僕の好きなもの?突然の質問に顎に手を当てる。好きなものは数え切れない程あるけど……


「とりあえずサッカー、かな?」


そう言えば名前は何故かつまらなさそうな顔をした。僕は一拍置いてそんな名前の顔を覗き込んでみる。名前が僕に聞きたい事があるらしいってカイが言ってたけど……あ、もしかして今の質問が聞きたかった事だったのだろうか。もしそうだったとしたら不味い事をしちゃったのかもしれない。


『普通すぎる』

「あはは、やっぱり」


案の定玩具に飽きた子供のように僕からふいと視線を逸らしてしまった名前。それからベンチのすぐ近くにあった選手名簿表に目を通し始める。


『白竜の好きなものは究極な物だって』

「白竜らしいね」

『それからカイは……』


何でまたいきなりそんな事を、しかも何故チームの皆に聞いているのか、不思議ではあったけども口には出さないでおく。だって名前が楽しそうにしてるから。

それにしても白竜ってば流石な回答だよね。究極な物って何なのか気になるから後で聞きにいってみようか。なんて考えていると今までチームメイトの好きな物を羅列していた名前が急に僕を見上げた。


『…だからね、シュウにももっと意外な事を言って欲しかったんだ』

「意外な事?」


うん。とあどけさが残るような笑顔を浮かべる名前は僕に面白い事を期待してるんだと思うけど、残念ながら面白い事は言えない。
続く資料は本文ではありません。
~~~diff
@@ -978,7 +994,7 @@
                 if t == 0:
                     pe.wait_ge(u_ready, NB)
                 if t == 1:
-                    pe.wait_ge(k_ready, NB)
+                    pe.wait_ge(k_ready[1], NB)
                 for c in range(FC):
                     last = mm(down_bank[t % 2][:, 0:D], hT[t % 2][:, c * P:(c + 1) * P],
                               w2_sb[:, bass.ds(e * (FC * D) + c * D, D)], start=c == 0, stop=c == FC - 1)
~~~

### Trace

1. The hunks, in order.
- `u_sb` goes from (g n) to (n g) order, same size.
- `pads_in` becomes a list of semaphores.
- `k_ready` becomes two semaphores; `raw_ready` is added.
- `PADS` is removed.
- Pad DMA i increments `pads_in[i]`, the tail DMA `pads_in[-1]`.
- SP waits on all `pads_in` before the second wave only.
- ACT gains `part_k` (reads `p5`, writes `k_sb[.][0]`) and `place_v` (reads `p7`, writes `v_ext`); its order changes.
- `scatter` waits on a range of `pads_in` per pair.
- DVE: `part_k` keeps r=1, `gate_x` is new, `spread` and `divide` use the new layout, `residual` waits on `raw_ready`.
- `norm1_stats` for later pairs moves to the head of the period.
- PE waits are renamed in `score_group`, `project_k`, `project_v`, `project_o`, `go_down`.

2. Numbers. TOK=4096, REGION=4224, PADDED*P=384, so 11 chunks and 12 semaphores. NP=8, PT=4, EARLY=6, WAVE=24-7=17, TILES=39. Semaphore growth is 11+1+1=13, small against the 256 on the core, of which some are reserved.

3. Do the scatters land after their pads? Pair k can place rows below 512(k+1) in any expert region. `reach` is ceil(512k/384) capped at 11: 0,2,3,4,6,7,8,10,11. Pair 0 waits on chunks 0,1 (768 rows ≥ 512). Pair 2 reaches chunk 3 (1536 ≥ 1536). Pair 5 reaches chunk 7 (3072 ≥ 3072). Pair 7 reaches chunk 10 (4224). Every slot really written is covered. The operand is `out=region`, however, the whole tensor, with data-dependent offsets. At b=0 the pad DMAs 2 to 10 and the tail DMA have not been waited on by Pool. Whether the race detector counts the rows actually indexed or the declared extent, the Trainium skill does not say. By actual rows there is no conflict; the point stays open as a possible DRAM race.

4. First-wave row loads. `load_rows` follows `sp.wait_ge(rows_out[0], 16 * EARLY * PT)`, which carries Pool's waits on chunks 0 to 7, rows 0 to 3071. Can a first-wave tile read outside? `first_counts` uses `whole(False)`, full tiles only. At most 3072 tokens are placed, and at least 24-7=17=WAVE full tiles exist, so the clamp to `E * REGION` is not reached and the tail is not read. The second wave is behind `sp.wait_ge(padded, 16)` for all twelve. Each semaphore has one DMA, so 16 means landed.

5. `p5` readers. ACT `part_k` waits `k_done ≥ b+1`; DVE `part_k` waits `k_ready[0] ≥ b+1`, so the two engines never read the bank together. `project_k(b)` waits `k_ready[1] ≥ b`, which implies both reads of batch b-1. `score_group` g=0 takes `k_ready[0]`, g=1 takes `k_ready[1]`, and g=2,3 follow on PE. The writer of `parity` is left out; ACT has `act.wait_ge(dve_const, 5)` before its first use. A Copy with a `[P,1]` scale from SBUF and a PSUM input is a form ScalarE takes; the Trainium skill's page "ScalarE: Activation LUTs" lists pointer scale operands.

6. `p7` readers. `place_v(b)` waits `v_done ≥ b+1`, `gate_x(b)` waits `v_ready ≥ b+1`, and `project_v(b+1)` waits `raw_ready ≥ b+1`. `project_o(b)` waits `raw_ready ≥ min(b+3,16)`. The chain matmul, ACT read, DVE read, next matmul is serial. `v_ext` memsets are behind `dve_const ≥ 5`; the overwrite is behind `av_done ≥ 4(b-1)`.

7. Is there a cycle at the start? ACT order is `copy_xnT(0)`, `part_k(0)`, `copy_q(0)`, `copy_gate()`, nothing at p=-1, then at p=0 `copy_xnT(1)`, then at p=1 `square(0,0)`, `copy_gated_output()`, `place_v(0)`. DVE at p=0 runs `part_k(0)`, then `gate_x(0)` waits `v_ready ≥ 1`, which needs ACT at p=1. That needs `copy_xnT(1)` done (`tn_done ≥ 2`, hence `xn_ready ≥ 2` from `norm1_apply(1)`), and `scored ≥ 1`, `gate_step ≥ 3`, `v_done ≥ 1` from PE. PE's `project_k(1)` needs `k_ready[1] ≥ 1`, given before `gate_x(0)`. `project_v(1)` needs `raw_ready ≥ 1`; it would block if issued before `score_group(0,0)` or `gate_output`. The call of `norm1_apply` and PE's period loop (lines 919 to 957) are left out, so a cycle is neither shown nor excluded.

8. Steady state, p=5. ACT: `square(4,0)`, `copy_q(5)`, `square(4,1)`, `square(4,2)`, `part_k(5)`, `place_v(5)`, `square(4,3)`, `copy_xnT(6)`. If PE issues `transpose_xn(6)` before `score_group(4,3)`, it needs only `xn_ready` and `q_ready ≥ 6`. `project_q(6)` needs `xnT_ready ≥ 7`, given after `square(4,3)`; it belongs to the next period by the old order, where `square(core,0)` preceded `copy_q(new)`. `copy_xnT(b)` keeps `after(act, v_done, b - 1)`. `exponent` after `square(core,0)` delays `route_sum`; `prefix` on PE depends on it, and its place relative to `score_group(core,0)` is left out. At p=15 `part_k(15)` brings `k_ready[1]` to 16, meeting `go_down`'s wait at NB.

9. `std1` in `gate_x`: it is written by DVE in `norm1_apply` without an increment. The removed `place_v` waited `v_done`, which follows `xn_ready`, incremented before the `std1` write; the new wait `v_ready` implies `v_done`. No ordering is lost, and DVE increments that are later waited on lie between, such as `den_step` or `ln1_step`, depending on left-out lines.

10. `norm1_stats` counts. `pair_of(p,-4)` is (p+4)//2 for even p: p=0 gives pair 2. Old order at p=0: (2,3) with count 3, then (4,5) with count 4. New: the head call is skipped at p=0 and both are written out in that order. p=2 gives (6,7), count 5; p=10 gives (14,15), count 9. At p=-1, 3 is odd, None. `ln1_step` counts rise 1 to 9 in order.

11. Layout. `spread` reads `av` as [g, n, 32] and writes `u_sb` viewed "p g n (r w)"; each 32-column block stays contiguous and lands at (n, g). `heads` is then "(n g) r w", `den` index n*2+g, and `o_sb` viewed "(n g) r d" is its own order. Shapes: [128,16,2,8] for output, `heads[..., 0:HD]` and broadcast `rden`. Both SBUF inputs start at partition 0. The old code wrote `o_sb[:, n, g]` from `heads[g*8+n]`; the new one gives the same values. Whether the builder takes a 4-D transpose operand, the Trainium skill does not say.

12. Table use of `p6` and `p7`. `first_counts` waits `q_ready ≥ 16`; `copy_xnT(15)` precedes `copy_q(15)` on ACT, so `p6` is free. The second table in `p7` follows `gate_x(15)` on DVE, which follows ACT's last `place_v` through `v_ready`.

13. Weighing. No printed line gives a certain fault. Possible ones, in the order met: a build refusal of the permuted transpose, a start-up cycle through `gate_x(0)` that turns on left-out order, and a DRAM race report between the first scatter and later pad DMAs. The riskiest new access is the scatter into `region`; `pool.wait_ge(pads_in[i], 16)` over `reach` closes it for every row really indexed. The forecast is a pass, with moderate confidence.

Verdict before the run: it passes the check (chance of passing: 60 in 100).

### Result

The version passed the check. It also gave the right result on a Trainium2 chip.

でも、名前が意外性を求めるのならとっておきの答えがある。


「僕の好きなものは、」


僕は何やら沢山の書き込みがしてある選手名簿表を名前の手から取り、ある事を書き足した。


「はい」


それから名前に渡すと、名前は直ぐに顔を赤くしてわなわなと口を震わせた。


『シュウ…これ、』

「そういうこと」










そう、とっておきの。















こんな告白はいかが?
(僕の好きなものは)
(君だよ、名前)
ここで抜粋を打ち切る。